Collected data:
======

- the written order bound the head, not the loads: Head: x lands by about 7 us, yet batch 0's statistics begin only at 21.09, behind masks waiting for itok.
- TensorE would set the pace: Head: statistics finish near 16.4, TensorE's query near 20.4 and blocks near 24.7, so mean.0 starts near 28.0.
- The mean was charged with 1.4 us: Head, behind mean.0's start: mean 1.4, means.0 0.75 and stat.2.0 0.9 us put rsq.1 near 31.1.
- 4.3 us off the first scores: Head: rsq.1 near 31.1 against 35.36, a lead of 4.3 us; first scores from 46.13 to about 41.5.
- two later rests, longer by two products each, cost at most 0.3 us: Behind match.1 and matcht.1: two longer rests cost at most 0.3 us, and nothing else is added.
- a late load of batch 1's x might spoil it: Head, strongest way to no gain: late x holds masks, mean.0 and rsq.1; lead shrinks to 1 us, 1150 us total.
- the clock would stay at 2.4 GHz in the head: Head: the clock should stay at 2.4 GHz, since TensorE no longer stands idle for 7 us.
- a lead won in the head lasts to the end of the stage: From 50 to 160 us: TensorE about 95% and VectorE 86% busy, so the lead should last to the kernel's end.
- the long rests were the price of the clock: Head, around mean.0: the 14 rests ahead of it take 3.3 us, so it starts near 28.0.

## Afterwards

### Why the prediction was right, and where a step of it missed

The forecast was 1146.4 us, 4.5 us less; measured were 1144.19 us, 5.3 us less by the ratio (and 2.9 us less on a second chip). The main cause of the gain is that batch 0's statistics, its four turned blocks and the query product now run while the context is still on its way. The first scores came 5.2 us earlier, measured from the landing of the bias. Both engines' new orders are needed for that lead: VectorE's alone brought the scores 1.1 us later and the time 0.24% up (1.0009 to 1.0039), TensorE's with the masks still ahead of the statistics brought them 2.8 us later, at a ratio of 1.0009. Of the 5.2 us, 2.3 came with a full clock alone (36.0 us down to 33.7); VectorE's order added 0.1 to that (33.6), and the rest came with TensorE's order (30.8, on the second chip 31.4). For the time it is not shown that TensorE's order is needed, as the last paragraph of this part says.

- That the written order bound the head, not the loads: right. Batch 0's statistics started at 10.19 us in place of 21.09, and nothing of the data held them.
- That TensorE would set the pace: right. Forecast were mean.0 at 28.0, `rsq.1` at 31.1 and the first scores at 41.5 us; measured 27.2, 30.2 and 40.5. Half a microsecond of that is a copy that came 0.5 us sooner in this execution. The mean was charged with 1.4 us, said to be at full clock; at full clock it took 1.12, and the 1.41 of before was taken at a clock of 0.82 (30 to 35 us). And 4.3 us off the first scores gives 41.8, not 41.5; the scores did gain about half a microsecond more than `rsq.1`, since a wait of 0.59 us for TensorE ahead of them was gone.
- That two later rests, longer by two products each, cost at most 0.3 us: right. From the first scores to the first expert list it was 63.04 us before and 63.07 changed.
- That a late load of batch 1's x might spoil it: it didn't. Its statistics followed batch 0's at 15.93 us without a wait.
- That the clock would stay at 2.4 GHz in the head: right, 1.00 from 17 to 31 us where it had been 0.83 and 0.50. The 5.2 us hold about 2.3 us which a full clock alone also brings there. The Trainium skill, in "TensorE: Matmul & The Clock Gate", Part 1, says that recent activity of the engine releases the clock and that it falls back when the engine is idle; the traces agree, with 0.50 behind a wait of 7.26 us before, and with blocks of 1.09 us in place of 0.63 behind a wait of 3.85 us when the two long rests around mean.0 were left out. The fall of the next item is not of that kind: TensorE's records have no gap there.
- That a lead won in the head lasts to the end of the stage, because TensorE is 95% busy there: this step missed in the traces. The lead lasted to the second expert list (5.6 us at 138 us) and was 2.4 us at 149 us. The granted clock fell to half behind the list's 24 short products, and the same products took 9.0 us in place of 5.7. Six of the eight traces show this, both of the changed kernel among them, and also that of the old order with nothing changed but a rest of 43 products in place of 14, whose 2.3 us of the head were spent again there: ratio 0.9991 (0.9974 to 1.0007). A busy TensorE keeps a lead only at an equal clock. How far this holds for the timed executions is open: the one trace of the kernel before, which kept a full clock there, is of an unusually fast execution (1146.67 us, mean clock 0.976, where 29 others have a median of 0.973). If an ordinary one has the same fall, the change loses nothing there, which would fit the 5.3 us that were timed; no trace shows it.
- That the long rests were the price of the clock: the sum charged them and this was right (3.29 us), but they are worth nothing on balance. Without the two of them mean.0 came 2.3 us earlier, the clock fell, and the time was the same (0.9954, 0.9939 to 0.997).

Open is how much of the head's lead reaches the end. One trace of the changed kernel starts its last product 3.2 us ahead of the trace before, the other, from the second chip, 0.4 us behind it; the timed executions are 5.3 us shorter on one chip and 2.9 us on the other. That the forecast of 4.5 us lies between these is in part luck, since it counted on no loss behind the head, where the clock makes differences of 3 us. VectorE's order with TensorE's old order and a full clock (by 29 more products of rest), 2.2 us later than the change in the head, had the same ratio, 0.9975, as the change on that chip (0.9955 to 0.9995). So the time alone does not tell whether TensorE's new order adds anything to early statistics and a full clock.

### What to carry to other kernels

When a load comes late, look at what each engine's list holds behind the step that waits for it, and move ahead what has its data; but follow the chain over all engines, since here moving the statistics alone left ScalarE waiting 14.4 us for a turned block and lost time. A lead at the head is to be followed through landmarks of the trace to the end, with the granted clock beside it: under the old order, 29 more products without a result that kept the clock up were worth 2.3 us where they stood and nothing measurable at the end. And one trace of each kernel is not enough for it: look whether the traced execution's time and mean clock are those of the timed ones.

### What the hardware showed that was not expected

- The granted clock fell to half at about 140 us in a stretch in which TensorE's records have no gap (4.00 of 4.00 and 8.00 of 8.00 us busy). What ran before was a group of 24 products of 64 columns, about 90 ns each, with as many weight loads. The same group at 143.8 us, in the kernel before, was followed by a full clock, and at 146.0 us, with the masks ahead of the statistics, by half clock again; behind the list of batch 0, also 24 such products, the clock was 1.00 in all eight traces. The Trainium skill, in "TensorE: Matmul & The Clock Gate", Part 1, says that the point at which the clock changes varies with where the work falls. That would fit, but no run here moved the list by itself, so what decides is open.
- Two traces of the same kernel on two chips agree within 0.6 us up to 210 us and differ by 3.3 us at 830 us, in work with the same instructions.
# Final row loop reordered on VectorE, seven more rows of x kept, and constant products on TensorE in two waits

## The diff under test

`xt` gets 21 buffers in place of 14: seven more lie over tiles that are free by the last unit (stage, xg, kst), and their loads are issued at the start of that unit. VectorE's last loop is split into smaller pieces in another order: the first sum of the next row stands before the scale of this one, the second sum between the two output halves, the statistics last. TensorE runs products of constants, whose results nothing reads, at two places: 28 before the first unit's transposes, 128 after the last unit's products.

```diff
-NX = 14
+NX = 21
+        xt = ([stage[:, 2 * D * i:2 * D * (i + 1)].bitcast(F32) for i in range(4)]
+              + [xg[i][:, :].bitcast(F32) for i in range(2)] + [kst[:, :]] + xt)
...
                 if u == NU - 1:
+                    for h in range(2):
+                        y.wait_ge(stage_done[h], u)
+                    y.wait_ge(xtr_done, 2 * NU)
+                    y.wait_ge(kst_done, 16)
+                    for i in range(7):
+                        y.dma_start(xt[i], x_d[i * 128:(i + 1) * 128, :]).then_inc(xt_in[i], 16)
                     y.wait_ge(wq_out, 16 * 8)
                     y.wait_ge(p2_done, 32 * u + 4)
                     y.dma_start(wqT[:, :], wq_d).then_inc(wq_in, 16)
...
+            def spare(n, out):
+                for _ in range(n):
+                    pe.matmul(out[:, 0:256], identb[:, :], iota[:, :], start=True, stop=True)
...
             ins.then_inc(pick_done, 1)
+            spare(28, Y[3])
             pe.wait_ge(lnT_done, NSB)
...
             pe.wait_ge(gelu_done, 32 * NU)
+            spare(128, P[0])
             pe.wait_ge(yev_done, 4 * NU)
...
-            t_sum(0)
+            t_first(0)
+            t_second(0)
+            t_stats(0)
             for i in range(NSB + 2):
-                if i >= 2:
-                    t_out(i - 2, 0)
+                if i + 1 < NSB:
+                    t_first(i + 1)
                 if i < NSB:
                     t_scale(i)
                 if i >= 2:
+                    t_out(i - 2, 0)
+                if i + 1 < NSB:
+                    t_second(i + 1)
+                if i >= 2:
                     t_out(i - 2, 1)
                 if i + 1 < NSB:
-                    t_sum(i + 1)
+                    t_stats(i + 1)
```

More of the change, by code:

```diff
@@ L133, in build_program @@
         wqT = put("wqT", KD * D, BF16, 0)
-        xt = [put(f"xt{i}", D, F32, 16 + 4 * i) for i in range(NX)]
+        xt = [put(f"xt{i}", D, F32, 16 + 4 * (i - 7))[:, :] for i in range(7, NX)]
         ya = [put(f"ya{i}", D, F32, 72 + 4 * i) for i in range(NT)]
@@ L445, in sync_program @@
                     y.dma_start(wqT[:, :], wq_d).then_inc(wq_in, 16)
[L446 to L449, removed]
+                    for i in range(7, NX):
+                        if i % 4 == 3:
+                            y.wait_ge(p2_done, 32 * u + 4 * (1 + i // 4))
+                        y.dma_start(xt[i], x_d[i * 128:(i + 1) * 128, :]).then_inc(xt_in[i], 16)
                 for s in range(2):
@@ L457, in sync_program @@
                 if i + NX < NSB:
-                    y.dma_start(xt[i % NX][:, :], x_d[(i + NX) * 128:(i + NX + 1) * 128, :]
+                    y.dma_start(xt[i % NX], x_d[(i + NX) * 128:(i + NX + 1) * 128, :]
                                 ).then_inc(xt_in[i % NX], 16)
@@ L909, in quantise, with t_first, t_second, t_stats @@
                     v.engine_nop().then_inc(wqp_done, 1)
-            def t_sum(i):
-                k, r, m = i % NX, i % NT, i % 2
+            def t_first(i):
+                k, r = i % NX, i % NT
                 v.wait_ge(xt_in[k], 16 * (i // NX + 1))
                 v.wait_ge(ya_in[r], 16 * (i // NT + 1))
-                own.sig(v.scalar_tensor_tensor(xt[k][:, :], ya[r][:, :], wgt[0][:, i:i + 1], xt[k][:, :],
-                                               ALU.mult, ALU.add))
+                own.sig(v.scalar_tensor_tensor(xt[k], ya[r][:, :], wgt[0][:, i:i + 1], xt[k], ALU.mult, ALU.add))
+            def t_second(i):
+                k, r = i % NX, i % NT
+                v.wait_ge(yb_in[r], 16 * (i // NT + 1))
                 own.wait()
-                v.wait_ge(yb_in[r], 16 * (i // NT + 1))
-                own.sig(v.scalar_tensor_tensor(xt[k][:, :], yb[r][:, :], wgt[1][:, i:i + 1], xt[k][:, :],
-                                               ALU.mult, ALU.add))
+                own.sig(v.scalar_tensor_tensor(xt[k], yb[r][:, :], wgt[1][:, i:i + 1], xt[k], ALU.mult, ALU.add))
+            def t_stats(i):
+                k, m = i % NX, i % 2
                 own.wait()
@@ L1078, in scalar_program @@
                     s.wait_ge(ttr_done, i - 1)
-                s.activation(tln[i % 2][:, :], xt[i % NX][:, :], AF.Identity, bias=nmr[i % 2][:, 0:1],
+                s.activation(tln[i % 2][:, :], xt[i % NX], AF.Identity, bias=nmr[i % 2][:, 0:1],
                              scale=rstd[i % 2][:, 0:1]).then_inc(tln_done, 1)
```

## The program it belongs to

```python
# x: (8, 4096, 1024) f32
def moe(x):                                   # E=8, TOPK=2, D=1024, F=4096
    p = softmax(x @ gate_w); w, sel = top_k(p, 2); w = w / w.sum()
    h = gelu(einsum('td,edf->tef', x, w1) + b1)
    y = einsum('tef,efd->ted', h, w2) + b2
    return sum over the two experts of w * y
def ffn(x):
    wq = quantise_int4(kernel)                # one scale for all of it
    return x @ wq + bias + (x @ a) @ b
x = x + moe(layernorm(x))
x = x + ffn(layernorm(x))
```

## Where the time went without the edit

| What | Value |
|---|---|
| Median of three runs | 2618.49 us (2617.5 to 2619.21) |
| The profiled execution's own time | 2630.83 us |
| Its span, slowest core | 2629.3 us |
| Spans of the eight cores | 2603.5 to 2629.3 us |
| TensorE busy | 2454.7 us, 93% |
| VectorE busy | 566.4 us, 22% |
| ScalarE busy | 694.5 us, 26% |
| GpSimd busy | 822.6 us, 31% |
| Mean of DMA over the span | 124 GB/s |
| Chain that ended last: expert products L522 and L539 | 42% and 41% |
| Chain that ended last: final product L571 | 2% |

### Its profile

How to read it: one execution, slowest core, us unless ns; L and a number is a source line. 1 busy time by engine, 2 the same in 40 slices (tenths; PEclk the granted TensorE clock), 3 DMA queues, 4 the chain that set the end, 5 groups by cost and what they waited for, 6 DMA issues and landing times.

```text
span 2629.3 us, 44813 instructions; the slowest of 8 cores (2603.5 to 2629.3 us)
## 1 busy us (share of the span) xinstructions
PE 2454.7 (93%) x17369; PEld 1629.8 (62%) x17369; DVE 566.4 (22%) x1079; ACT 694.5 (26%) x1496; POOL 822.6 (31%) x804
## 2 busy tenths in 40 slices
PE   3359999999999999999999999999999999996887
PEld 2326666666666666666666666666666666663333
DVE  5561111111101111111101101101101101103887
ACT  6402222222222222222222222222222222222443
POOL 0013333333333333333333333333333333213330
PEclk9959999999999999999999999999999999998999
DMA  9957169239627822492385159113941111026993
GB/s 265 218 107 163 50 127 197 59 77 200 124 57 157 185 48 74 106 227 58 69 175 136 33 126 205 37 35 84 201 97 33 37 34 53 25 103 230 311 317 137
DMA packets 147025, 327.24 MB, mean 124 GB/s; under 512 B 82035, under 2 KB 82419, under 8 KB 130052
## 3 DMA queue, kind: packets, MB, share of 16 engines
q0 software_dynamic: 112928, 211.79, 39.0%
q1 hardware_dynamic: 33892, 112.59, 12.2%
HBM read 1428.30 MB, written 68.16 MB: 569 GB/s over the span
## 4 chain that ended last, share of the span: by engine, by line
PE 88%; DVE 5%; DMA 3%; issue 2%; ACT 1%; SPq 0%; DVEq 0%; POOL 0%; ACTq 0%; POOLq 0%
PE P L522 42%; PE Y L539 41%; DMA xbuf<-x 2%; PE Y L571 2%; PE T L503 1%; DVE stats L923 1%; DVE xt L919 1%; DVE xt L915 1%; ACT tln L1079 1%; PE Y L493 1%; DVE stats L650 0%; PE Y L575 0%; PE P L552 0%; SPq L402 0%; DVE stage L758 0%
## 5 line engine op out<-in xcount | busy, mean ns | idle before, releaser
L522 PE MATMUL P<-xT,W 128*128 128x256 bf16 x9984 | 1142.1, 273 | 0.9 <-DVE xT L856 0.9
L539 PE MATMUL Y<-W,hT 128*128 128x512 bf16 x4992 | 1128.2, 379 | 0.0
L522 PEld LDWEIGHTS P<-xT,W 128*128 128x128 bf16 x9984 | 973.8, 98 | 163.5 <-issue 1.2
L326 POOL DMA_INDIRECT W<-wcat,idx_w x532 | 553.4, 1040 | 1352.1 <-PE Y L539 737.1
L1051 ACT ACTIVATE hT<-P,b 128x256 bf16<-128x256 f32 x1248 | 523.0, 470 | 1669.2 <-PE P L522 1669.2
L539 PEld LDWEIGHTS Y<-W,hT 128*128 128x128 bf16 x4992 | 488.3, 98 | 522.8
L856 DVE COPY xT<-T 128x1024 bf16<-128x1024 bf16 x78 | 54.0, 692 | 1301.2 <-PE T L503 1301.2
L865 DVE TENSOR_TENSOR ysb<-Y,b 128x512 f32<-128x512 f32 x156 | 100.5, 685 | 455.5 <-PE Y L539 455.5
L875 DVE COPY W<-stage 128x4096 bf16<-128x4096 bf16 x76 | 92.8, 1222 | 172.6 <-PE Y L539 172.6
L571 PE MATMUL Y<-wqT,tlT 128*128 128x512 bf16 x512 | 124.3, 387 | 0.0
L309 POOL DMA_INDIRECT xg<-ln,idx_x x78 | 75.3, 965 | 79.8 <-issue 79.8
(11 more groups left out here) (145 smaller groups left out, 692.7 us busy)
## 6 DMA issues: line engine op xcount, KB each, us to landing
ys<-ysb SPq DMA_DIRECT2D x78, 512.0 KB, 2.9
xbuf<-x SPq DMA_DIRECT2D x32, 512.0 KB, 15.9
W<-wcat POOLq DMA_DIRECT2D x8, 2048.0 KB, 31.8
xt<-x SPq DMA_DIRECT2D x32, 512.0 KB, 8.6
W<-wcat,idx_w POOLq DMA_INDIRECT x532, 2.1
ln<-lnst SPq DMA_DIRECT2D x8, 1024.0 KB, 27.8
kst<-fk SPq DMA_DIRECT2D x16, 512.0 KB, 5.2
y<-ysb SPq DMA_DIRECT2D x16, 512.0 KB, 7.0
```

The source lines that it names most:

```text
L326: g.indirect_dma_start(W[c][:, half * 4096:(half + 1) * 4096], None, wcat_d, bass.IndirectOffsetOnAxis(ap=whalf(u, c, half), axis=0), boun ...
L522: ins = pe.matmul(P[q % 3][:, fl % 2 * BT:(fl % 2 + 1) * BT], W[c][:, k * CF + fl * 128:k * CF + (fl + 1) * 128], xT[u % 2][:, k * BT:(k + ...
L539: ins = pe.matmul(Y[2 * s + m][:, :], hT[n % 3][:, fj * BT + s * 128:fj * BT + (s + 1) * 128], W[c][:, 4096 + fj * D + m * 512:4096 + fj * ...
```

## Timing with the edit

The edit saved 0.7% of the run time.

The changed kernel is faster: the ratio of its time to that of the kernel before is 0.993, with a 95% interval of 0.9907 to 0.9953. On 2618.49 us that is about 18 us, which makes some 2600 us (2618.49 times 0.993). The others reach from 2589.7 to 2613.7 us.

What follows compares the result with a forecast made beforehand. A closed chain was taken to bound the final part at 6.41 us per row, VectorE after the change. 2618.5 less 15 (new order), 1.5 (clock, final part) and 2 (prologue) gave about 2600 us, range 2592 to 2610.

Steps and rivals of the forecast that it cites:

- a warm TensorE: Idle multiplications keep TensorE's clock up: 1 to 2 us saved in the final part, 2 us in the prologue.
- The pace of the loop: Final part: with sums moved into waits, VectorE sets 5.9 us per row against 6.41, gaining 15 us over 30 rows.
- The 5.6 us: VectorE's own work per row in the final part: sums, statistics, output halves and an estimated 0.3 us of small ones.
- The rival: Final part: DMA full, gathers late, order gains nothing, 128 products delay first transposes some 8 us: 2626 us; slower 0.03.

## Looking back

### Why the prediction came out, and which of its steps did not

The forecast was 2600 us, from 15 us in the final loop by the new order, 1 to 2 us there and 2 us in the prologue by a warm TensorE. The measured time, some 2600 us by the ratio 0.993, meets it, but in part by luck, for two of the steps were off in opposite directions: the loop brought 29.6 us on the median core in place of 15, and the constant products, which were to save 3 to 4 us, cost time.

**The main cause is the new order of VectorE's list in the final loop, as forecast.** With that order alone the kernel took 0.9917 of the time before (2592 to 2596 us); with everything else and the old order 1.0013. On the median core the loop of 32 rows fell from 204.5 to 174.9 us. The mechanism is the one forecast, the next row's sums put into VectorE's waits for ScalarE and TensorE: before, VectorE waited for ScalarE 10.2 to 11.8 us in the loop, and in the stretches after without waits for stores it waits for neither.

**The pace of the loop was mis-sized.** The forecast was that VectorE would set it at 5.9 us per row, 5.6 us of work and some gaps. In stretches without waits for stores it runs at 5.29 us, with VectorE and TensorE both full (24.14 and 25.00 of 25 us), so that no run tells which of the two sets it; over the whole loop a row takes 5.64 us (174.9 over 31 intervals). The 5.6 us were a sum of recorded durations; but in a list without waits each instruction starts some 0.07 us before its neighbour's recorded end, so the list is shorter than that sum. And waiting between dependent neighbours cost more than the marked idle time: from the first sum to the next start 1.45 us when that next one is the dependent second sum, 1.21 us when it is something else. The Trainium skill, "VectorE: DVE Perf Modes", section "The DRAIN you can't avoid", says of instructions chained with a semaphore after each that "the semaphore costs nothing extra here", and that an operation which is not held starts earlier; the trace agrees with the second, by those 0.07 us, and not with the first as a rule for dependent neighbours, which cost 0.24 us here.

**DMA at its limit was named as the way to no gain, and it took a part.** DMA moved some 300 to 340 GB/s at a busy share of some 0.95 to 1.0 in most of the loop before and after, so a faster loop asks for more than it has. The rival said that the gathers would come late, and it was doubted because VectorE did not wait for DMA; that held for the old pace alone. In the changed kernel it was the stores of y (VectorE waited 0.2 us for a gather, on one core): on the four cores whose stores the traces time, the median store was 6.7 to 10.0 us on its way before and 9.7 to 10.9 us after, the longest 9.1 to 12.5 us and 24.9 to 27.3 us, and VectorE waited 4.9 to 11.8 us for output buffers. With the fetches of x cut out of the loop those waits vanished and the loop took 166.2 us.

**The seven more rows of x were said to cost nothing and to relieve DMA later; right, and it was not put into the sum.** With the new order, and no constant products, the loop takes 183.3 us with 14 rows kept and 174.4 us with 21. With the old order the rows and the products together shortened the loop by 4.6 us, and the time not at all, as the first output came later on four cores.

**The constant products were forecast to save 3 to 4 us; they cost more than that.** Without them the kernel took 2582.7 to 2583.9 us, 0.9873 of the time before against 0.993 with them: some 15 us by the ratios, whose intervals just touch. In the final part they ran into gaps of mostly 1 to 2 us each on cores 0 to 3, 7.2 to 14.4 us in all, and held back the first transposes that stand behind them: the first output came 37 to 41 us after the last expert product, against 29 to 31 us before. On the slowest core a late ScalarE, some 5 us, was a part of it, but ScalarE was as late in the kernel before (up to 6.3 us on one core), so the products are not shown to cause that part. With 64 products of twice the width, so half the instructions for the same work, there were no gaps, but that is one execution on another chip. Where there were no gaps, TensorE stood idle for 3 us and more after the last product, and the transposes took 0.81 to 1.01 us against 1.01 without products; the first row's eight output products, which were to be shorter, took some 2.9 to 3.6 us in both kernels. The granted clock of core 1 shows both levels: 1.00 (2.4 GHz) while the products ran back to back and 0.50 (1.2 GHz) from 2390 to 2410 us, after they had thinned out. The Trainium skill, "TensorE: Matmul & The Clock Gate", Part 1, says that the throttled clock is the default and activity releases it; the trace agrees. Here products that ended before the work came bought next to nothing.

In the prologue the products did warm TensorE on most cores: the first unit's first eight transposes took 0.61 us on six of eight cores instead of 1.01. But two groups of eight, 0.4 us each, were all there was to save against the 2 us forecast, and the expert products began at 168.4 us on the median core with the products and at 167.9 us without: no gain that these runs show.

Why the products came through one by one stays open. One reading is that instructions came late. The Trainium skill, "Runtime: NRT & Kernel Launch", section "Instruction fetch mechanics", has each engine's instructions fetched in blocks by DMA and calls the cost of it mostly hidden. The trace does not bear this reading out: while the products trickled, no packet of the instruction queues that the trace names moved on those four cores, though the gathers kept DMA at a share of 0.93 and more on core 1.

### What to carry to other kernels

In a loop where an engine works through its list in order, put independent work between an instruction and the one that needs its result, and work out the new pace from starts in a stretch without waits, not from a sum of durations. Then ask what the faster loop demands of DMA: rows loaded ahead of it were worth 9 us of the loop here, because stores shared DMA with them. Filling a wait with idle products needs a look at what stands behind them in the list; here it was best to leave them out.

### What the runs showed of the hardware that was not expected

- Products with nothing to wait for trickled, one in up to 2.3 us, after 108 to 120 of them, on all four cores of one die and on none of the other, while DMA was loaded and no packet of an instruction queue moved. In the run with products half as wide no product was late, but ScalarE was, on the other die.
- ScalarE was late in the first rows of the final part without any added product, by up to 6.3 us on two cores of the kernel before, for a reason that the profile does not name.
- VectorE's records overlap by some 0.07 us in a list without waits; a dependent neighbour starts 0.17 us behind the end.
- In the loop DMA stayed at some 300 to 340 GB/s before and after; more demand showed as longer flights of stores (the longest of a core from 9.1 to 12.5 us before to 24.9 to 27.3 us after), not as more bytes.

======

▶ [EXERCISE OBJECTIVE]: Filter the data above by the word "LDWEIGHTS" and copy every line that matches.

▶ [ANSWER TO THIS EXERCISE]:
L522 PEld LDWEIGHTS P<-xT,W 128*128 128x128 bf16 x9984 | 973.8, 98 | 163.5 <-issue 1.2
L539 PEld LDWEIGHTS Y<-W,hT 128*128 128x128 bf16 x4992 | 488.3, 98 | 522.8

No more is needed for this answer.